此言一齣,猶如一道驚雷在李隆基耳邊炸響。
他瞪大了眼睛,驚愕地張大了嘴巴,半晌說不出話來。
過了好一會兒,他才回過神來,顫聲問道:“竟有此事?那損失究竟如何?”
裴徽嘆了口氣,接著說道:“微臣經過一番初步估算,發現接下來每個月的盈利至少都會銳減一半以上啊!”
“而且由於作坊被毀,想要恢復正常生產恐怕需要耗費不少時日和財力。”
聽完裴徽的彙報,李隆基只覺得眼前一黑,身體不由自主地晃了兩下。
這個打擊對於他來說實在是太大了,如果不能儘快解決這個問題,他的元氣宮就難以在計劃時間內修建完成,這直接影響他能不能增加元氣和壽命啊!
然而,儘管局勢已經如此嚴峻,但李隆基心中仍然抱有那麼一絲微弱的希望,暗自思忖著裴徽那邊或許還藏匿著大量的財富可供呼叫。

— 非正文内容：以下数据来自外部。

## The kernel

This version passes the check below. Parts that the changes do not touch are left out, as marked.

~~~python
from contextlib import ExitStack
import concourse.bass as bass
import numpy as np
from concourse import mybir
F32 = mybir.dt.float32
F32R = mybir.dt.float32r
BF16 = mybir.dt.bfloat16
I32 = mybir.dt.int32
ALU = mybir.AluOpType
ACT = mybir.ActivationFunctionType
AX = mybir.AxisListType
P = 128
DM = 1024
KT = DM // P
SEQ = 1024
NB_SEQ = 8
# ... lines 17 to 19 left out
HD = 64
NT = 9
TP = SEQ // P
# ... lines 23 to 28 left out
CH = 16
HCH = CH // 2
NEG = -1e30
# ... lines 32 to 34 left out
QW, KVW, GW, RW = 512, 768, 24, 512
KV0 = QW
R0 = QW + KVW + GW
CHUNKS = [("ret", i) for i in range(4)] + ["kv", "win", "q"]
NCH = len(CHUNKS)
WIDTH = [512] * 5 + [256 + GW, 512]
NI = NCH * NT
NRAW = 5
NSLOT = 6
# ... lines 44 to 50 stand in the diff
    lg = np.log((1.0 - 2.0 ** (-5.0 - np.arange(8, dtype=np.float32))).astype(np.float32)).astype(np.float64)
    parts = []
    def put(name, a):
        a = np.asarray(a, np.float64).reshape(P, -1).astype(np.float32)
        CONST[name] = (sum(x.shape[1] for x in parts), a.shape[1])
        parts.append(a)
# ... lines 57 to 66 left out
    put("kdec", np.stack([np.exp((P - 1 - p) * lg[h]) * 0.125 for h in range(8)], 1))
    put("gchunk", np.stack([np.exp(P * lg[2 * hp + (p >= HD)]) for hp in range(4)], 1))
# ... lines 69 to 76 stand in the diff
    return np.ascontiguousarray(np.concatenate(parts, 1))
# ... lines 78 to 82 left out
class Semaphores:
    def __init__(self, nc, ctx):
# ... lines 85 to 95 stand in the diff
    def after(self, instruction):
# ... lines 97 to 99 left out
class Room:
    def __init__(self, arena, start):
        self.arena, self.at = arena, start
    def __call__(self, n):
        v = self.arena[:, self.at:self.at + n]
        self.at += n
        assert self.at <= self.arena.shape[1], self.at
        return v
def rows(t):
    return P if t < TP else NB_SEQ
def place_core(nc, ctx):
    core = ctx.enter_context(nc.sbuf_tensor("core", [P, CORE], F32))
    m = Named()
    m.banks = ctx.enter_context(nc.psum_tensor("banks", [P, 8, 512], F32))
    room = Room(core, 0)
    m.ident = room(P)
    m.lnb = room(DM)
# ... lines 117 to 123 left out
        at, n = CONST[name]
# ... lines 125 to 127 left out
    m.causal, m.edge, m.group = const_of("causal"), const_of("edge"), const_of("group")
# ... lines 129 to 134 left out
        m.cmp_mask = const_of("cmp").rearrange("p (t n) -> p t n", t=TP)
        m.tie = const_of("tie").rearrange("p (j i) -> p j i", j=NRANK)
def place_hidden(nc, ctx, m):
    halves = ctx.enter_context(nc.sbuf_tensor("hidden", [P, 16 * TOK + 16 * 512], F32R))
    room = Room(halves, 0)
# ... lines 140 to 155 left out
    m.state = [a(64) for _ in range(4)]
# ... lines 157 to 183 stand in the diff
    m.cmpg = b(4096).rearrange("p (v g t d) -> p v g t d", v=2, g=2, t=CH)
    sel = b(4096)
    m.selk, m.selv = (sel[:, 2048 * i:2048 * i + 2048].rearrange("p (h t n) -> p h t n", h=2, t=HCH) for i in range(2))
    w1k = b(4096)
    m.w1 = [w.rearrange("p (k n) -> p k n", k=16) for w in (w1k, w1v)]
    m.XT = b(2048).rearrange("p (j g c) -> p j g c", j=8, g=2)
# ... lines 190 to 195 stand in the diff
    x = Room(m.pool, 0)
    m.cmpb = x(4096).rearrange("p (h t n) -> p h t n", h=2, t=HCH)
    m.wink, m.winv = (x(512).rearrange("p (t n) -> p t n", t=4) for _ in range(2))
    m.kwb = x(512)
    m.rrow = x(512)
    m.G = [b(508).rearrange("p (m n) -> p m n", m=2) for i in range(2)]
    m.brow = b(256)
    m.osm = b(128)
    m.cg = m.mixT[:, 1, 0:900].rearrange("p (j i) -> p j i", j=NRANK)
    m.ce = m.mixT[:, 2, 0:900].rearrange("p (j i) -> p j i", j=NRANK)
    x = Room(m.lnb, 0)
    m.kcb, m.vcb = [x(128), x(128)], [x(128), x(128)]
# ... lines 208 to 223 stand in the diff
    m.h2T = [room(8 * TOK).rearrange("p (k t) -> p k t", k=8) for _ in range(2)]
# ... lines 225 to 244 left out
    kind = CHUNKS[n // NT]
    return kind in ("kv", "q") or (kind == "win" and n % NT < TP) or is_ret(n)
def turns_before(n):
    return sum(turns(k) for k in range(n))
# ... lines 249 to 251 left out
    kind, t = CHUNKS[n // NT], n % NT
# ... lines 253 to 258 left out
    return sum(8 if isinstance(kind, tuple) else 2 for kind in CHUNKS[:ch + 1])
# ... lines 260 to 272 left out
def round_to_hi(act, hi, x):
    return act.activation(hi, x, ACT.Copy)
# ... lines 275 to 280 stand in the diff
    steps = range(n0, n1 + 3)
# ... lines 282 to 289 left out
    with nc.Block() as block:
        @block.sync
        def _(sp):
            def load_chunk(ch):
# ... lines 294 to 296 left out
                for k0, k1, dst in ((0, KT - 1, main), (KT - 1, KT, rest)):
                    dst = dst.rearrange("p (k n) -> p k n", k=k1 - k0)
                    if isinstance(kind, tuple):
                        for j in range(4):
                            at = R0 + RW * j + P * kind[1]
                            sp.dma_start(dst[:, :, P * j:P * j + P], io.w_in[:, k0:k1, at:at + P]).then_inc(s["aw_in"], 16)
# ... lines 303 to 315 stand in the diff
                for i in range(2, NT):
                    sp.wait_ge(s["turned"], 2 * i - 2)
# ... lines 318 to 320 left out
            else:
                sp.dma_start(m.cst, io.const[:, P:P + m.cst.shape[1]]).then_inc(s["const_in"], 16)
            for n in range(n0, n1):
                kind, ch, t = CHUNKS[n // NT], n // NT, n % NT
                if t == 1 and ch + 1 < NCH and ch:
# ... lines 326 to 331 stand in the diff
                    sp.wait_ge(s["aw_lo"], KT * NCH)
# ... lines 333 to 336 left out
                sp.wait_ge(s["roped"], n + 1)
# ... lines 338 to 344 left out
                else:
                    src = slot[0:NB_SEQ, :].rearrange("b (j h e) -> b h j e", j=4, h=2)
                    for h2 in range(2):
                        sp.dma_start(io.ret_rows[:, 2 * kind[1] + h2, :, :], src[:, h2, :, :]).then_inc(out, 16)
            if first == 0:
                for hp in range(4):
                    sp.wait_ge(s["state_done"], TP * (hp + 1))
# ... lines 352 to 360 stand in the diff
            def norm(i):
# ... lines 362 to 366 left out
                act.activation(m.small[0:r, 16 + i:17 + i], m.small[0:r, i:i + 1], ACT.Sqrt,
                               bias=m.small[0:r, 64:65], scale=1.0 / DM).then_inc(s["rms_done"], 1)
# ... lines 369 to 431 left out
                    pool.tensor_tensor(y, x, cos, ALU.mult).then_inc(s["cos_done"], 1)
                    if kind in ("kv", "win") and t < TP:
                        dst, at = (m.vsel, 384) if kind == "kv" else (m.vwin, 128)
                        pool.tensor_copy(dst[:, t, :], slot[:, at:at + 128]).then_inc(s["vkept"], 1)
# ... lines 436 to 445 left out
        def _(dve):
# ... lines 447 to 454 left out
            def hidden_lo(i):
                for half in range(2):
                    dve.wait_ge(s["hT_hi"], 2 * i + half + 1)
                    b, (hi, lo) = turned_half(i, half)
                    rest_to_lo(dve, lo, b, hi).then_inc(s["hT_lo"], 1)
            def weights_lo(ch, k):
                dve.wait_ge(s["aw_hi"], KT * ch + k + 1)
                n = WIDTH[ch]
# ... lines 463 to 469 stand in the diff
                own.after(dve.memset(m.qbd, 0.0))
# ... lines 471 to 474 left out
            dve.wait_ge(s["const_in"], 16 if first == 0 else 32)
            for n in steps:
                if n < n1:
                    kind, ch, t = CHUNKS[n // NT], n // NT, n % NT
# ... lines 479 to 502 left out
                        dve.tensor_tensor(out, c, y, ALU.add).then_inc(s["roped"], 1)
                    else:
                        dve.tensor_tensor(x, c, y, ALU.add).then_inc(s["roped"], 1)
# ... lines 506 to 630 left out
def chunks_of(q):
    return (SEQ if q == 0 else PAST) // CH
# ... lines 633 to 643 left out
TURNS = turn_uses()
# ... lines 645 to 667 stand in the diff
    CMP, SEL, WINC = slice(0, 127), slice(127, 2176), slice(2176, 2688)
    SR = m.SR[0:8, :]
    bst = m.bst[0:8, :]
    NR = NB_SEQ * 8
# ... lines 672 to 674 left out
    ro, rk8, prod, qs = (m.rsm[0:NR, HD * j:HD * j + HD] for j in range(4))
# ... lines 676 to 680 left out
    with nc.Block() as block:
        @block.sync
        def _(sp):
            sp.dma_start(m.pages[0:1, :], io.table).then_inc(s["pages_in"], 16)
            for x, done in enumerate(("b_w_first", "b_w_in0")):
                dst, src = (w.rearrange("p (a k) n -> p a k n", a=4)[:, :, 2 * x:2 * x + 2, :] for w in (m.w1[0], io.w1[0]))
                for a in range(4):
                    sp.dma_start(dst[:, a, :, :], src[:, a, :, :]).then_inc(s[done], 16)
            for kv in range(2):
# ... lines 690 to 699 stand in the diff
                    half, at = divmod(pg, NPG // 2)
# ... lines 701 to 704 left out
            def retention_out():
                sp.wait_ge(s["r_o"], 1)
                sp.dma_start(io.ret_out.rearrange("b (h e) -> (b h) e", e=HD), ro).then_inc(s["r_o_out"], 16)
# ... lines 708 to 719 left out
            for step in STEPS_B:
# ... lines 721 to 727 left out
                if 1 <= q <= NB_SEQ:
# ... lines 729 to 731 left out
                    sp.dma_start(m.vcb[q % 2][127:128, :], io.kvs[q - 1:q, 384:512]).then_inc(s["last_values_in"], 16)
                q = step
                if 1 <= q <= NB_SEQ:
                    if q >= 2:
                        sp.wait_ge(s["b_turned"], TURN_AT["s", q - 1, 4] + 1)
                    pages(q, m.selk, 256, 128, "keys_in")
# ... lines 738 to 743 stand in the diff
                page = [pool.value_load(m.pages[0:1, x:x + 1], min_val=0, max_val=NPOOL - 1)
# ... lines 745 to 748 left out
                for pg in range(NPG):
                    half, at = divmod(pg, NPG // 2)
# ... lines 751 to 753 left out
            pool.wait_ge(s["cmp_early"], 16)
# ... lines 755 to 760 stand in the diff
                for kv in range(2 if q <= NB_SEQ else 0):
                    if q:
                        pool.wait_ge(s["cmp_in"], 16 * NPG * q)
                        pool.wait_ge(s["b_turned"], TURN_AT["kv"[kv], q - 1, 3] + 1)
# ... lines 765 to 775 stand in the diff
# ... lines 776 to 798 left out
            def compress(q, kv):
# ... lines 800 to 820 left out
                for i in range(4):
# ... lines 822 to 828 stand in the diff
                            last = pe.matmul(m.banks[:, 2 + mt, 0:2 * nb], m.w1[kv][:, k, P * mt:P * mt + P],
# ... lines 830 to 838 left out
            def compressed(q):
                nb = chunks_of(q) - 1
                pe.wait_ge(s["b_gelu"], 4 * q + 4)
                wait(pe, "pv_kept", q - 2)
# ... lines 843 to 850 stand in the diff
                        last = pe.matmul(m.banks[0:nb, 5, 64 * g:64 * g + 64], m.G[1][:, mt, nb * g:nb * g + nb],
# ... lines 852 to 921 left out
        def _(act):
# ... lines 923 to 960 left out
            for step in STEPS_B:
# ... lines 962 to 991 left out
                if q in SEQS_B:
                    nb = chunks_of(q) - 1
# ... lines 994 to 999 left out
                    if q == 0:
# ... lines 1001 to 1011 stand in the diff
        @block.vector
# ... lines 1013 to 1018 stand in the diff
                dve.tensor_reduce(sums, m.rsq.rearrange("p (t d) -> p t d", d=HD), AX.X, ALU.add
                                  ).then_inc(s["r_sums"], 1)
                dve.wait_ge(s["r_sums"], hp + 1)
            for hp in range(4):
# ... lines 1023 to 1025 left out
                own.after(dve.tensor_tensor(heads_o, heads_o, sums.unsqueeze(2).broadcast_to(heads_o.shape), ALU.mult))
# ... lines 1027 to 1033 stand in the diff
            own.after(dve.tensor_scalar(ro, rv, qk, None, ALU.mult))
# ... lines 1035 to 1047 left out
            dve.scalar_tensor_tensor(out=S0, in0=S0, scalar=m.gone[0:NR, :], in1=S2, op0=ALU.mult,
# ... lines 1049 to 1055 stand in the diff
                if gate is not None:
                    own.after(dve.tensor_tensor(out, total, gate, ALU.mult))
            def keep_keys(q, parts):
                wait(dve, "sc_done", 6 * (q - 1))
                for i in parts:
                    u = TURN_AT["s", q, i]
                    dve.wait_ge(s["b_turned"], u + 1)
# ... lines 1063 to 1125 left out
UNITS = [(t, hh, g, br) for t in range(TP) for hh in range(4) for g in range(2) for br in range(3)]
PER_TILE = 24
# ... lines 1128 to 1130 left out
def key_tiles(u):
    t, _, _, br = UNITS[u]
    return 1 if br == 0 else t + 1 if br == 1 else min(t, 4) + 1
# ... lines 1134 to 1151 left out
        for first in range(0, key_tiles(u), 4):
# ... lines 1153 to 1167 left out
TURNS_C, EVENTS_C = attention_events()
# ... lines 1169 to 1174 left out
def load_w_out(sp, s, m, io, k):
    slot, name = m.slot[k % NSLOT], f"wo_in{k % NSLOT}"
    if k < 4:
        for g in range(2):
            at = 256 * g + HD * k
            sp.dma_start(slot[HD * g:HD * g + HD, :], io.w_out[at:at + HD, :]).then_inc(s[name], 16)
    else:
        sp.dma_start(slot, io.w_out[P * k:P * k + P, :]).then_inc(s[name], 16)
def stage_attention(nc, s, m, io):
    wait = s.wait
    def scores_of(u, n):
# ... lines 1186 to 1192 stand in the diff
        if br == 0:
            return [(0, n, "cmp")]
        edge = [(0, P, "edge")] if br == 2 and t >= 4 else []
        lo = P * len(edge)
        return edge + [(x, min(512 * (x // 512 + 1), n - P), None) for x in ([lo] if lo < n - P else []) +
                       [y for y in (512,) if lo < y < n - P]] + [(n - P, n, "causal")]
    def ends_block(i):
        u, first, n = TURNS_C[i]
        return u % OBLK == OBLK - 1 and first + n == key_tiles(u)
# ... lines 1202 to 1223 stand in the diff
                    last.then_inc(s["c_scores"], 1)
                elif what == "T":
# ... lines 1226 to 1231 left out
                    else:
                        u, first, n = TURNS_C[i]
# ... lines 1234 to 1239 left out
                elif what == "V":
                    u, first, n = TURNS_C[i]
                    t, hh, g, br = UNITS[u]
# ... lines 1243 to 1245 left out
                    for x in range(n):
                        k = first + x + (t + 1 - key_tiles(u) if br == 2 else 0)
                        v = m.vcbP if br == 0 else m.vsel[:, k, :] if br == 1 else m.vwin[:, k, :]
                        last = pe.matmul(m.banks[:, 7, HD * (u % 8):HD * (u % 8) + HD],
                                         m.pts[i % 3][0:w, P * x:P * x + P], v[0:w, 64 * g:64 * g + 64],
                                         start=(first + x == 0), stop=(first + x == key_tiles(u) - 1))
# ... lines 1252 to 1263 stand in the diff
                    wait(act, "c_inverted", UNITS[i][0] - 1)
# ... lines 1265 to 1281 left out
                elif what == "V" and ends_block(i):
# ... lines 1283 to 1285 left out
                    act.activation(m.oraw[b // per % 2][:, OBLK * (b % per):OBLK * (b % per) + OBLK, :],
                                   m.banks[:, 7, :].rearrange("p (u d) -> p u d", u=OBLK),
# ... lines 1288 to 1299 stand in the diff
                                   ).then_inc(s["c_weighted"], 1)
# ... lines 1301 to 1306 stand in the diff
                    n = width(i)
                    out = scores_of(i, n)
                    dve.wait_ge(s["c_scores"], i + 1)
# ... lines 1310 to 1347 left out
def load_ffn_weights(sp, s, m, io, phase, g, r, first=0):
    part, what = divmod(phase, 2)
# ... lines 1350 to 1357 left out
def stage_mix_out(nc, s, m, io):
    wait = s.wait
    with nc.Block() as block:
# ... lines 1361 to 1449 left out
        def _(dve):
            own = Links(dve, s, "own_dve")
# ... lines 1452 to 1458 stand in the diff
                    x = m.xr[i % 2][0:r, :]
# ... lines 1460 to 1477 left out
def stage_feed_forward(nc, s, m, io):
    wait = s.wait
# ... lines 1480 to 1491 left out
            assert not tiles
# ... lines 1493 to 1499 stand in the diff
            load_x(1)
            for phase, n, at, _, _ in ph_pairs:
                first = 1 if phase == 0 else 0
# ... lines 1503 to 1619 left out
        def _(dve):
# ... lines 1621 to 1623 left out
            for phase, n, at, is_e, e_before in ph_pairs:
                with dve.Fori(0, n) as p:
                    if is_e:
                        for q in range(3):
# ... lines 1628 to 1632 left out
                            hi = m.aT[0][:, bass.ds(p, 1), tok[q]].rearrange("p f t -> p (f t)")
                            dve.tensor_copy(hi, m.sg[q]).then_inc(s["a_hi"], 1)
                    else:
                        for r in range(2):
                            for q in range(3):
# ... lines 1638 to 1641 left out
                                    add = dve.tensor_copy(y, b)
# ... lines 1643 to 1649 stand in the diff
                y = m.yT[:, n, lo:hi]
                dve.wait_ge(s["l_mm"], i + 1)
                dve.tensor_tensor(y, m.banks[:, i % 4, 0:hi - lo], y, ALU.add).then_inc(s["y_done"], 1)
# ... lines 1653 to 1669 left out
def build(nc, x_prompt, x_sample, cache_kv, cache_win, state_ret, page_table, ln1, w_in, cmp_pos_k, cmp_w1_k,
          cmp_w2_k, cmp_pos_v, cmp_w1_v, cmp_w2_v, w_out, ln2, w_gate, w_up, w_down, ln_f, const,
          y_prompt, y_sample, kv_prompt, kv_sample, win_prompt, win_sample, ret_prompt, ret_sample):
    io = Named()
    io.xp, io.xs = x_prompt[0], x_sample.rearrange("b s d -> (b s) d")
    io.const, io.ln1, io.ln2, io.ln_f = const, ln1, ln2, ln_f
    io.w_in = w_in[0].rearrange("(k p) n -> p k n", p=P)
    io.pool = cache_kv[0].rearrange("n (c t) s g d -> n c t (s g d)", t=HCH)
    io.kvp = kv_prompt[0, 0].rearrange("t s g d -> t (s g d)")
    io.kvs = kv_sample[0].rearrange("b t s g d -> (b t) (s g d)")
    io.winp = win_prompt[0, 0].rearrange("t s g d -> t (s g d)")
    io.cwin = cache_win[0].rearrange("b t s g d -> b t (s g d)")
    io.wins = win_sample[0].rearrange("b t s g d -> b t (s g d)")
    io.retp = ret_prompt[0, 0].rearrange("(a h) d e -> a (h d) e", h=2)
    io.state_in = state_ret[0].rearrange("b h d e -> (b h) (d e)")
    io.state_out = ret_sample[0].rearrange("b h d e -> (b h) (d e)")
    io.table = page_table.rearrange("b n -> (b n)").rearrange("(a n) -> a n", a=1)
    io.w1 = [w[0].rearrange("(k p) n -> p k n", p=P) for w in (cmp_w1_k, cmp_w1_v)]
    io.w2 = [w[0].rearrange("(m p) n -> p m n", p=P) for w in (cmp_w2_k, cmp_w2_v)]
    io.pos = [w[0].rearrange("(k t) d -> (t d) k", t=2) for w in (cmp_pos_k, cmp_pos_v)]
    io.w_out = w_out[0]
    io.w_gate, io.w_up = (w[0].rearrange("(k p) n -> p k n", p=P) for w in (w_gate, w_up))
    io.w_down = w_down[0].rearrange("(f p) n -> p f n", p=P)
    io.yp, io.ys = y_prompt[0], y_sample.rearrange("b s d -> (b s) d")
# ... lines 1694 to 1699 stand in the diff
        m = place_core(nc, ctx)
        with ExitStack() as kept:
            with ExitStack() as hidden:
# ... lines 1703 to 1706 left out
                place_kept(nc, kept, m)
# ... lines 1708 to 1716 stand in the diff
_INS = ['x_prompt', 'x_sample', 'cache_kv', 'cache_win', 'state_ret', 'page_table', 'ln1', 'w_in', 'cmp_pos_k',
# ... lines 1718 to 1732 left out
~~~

可是,當他看到裴徽那深深嘆息、滿面愁雲的模樣時,這絲最後的僥倖也幾乎被無情地擊碎。
只見裴徽憂心忡忡地搖了搖頭,緩緩開口說道:“聖人啊,如今的狀況實在不容樂觀。”
“接下來,微臣每月向內庫進獻的錢財不得不削減一半以上啊!”
說到此處,他頓了一頓,面露難色地繼續補充道:“不僅如此,微臣此前向聖上承諾用於修建元氣宮的款項,只怕在短期內亦是難以如數兌現了……”
“什麼?!”李隆基聞言,如遭五雷轟頂,心中最後一絲僥倖被擊碎,身體不由自主地劇烈顫抖起來。
他瞪大雙眼,難以置信地望著眼前的裴徽,彷彿要將對方看穿似的。
剎那間,一股無法遏制的憤怒湧上心頭,他猛然從龍榻上站起身來,雙手用力一揮,將桌案上的奏摺和筆墨掃落在地。
此刻的李隆基滿臉怒容,原本威嚴的面龐因憤怒而變得扭曲猙獰。
他那雙原本威嚴的眼眸此時瞪得渾圓,好似兩隻燃燒著熊熊烈焰的銅鈴,噴射出無盡的怒火,彷彿要將眼前這個帶來噩耗之人焚燒成灰。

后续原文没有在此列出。